Símbolo da beleza, da liberdade e de um elo silencioso entre o humano e o divino, ele acompanha o navio do Velho Marinheiro até o instante em que, num gesto impensado, é morto — inaugurando uma jornada de culpa, estagnação e sofrimento.
Em O Canto do Albatroz, Cláudio Gonçalves dos Santos convida o leitor a revisitar A Balada do Velho Marinheiro, de Samuel Coleridge (1772-1834), como quem retorna ao oceano de sua própria interioridade.
Entre poesia, filosofia, psicanálise e espiritualidade, o livro explora o mistério das ações humanas, o impulso destrutivo que age sem razão, o peso da consciência e a lenta possibilidade de redenção.
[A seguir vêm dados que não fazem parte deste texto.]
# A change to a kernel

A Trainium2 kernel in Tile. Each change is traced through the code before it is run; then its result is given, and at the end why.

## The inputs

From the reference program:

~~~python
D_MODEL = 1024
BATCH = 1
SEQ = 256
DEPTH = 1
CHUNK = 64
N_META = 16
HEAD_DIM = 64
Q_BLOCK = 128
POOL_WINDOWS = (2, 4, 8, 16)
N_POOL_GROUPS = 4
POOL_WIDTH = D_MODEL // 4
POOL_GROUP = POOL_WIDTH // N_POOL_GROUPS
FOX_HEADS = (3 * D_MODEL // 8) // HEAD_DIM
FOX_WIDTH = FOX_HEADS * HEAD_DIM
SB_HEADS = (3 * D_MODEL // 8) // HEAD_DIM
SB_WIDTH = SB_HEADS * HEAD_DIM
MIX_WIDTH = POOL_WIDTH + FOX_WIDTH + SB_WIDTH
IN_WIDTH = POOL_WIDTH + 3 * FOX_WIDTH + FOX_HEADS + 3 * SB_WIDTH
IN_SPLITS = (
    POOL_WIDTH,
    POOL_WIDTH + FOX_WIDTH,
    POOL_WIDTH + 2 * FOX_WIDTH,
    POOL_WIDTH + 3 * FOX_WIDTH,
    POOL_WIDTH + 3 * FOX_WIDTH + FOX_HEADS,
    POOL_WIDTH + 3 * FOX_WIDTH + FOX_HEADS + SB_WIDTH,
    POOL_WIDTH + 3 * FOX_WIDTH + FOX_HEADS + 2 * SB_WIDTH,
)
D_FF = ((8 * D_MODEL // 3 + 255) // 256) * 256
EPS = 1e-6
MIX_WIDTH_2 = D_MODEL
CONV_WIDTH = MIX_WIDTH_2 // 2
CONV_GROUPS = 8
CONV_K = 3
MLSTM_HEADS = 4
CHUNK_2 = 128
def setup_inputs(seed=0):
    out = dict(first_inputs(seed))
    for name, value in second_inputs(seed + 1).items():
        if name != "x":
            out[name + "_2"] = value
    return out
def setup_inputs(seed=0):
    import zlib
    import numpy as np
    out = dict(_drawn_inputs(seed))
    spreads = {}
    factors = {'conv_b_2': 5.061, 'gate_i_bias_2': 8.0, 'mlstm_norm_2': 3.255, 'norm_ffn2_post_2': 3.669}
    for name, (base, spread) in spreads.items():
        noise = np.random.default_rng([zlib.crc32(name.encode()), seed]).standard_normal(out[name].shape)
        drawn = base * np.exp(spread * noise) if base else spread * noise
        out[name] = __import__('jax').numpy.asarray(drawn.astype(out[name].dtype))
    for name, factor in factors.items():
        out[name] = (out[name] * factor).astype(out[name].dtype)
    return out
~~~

Mais do que uma leitura crítica, esta obra propõe uma experiência contemplativa.
O mar surge como metáfora da existência; o albatroz, como sinal de uma beleza que não pode ser possuída nem dominada; e o relato do marinheiro, como a necessidade humana de narrar a própria queda para reencontrar sentido.
Um livro sobre o mal que nasce da falta de pensamento, sobre o amor que não se deixa controlar e sobre a travessia interior que transforma culpa em consciência — e silêncio em palavra poética.